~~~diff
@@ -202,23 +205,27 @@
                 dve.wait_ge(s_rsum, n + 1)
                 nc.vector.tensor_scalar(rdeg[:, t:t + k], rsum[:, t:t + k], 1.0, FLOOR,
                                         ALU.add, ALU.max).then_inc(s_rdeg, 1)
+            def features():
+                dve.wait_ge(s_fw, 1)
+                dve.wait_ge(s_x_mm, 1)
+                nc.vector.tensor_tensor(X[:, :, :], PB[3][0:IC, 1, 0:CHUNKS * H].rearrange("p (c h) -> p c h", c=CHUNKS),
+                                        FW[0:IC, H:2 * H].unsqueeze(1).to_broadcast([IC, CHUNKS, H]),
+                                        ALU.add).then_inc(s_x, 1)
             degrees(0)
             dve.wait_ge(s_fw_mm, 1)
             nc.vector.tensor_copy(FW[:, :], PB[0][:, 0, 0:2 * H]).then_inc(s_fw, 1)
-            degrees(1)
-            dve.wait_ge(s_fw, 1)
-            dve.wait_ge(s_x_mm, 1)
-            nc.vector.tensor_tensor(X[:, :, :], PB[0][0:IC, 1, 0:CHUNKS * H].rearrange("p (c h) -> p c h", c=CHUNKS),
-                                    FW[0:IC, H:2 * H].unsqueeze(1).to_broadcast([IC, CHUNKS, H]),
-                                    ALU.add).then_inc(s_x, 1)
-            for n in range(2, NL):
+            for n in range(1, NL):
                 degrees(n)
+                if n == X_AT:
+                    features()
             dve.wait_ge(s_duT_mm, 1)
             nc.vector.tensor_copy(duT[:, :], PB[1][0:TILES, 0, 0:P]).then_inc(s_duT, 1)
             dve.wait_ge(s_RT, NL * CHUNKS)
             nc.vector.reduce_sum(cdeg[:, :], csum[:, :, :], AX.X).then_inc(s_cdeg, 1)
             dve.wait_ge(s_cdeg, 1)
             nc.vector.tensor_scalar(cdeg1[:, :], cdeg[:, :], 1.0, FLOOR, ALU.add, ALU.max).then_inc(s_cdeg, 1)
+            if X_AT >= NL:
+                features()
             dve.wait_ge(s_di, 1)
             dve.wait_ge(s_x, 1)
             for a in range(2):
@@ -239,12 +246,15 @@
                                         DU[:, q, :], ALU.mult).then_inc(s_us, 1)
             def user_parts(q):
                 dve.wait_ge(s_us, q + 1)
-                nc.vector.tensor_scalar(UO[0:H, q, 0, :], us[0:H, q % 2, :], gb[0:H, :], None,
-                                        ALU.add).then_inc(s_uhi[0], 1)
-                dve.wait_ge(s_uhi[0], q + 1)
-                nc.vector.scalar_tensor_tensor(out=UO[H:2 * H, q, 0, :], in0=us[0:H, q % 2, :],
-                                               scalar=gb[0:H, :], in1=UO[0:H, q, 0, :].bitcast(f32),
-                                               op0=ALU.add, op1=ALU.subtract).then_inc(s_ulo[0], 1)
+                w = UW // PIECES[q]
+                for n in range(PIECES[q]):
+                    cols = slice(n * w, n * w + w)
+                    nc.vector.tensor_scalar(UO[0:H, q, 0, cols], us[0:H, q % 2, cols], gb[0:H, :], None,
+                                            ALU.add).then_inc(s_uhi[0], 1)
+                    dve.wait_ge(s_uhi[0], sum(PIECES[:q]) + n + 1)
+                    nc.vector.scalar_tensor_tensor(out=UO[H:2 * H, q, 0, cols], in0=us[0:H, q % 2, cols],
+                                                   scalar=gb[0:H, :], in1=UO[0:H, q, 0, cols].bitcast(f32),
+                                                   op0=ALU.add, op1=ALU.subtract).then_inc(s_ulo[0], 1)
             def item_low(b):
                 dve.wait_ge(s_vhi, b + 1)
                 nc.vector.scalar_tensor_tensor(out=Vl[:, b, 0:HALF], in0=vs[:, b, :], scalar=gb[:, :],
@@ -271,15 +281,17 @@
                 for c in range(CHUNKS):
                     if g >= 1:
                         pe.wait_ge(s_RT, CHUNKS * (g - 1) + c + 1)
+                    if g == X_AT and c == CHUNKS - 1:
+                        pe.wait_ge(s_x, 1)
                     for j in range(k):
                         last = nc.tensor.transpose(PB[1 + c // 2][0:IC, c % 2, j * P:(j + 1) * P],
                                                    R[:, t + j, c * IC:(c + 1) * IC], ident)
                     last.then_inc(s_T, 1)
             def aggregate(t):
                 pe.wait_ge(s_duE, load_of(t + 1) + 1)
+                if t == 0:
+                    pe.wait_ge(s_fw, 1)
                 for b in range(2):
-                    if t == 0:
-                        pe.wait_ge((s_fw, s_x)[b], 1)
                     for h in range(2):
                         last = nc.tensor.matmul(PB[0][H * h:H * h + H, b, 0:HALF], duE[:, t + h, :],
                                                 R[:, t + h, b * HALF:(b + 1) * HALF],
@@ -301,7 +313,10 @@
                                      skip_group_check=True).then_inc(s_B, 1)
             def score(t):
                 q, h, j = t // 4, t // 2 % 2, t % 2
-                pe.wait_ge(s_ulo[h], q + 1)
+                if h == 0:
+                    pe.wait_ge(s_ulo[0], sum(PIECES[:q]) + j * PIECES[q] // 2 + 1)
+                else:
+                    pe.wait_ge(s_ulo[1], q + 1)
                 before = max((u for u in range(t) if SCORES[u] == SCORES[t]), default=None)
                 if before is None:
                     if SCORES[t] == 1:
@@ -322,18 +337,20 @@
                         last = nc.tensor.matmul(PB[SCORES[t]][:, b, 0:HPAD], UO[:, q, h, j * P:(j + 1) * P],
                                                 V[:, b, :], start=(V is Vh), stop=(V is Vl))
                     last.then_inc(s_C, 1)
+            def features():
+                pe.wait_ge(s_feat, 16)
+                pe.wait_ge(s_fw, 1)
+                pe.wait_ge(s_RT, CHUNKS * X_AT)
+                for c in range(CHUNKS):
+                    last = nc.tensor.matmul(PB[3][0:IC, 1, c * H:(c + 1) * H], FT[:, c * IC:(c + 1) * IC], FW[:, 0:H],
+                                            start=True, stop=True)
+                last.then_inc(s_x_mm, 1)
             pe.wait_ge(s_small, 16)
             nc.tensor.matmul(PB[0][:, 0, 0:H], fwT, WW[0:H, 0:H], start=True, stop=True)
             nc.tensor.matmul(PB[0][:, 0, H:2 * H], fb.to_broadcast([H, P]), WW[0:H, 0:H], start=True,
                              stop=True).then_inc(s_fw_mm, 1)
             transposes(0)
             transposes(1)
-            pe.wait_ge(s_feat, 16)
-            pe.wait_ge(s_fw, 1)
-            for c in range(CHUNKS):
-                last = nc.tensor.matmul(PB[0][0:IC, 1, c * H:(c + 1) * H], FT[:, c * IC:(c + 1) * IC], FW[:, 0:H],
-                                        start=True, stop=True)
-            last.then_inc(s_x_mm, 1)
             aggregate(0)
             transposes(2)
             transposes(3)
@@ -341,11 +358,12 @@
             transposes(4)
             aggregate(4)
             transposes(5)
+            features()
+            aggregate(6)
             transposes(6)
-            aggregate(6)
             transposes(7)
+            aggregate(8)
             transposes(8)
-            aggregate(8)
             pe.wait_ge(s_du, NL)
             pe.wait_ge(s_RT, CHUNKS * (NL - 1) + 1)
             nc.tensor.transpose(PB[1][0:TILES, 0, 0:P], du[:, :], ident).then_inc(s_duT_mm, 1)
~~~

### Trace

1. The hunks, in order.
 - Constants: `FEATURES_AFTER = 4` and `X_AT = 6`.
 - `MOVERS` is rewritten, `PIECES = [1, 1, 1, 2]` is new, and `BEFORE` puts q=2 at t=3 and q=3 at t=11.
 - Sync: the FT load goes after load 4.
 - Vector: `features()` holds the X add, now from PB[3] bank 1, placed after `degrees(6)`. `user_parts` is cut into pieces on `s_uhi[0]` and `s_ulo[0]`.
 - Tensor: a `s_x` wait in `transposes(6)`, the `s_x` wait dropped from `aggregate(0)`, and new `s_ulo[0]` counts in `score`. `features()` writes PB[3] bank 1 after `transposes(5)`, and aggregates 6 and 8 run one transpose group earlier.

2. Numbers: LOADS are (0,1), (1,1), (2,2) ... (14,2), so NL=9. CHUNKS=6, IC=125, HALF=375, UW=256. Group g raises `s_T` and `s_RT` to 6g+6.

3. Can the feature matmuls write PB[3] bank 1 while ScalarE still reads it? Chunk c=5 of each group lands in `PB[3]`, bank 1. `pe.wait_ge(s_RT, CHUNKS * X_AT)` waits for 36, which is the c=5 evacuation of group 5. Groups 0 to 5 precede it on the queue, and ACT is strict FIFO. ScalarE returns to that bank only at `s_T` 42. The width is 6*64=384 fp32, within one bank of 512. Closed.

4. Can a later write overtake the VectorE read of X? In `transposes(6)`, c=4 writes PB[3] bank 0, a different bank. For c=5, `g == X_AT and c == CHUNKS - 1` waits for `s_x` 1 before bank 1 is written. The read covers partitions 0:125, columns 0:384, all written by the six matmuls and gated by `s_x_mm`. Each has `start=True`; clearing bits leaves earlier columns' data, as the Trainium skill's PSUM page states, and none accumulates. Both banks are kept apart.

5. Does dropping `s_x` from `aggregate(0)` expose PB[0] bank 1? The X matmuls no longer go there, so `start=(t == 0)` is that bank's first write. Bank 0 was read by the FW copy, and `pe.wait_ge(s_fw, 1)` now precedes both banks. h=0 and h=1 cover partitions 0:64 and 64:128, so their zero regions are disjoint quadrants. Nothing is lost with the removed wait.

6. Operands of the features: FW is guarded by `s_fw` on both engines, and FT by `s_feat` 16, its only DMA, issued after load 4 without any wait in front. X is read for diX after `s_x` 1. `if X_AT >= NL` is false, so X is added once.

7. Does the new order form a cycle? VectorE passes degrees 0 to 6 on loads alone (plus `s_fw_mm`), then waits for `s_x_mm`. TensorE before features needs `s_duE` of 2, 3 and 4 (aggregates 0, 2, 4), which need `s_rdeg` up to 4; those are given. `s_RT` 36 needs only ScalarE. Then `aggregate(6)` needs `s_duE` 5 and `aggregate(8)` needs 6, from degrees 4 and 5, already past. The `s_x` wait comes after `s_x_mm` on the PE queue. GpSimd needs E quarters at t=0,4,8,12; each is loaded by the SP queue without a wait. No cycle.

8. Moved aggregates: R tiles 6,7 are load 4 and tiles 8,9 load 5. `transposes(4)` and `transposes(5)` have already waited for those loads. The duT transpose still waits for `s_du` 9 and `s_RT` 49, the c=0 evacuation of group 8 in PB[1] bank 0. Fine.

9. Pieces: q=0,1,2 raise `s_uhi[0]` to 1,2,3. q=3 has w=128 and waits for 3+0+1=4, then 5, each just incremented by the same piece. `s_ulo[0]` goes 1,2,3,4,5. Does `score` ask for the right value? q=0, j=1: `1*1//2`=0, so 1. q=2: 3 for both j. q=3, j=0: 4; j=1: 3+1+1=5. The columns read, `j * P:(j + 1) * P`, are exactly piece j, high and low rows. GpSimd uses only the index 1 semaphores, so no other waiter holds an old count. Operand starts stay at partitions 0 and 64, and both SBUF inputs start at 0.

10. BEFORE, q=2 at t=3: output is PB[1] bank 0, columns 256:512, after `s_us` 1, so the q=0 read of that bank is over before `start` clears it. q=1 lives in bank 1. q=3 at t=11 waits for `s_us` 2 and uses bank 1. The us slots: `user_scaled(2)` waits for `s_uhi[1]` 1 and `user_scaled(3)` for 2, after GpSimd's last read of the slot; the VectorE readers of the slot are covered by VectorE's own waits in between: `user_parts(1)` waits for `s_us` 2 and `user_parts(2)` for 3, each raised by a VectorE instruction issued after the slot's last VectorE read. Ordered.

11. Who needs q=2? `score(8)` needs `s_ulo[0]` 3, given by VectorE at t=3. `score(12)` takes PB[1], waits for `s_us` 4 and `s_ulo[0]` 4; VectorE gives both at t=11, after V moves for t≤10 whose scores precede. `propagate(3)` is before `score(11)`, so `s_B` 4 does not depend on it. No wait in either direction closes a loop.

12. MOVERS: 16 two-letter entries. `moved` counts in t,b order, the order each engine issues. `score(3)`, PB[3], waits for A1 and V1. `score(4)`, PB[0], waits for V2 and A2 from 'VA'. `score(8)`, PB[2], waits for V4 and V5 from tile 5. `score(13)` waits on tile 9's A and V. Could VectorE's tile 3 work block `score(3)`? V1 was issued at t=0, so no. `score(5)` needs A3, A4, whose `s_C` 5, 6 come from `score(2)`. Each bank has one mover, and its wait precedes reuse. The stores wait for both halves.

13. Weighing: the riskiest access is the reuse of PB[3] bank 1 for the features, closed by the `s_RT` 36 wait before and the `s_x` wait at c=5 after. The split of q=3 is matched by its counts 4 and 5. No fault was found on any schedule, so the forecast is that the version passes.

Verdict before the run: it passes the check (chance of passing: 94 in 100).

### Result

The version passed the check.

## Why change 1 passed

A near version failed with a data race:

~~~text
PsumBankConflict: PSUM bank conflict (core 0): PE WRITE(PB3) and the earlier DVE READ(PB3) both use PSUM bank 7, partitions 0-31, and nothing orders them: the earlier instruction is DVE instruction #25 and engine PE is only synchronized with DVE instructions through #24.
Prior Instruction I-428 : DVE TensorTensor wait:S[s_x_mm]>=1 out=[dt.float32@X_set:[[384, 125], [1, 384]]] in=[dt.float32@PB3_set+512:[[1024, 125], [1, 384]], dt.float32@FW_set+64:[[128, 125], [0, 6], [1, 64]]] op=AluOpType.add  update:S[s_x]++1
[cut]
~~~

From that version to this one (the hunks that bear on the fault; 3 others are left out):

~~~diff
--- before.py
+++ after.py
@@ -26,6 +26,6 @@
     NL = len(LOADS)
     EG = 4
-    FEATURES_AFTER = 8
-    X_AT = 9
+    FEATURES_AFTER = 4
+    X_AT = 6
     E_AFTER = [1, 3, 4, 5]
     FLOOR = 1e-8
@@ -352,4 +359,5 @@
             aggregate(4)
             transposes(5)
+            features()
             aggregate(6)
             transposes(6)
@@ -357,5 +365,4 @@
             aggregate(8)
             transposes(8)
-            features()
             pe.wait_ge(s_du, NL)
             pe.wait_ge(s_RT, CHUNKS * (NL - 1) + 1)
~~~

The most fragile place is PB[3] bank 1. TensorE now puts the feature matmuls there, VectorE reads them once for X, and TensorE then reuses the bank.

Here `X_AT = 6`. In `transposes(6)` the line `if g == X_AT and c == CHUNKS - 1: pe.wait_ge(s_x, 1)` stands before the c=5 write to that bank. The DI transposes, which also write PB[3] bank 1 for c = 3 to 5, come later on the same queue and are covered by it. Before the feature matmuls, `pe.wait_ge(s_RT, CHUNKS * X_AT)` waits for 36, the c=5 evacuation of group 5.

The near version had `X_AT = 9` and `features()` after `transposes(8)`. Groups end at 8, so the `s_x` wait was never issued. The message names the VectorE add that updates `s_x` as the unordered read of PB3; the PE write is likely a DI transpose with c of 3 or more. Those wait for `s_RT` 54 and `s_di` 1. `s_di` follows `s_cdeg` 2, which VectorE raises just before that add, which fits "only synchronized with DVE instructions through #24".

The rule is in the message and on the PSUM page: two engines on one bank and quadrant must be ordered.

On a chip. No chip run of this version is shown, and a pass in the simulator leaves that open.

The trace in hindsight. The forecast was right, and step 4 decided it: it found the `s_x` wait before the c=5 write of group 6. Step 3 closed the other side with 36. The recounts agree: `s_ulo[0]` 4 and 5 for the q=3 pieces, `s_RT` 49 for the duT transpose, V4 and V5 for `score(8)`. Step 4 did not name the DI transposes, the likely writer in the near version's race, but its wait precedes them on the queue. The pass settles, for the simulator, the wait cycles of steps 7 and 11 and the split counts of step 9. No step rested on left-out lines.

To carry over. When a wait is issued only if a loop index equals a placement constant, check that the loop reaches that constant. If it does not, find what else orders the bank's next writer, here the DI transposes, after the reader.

======

== Problem statement ==
Please say how many lines of the records contain the word "goes", giving the number by itself.

== Problem solution ==
2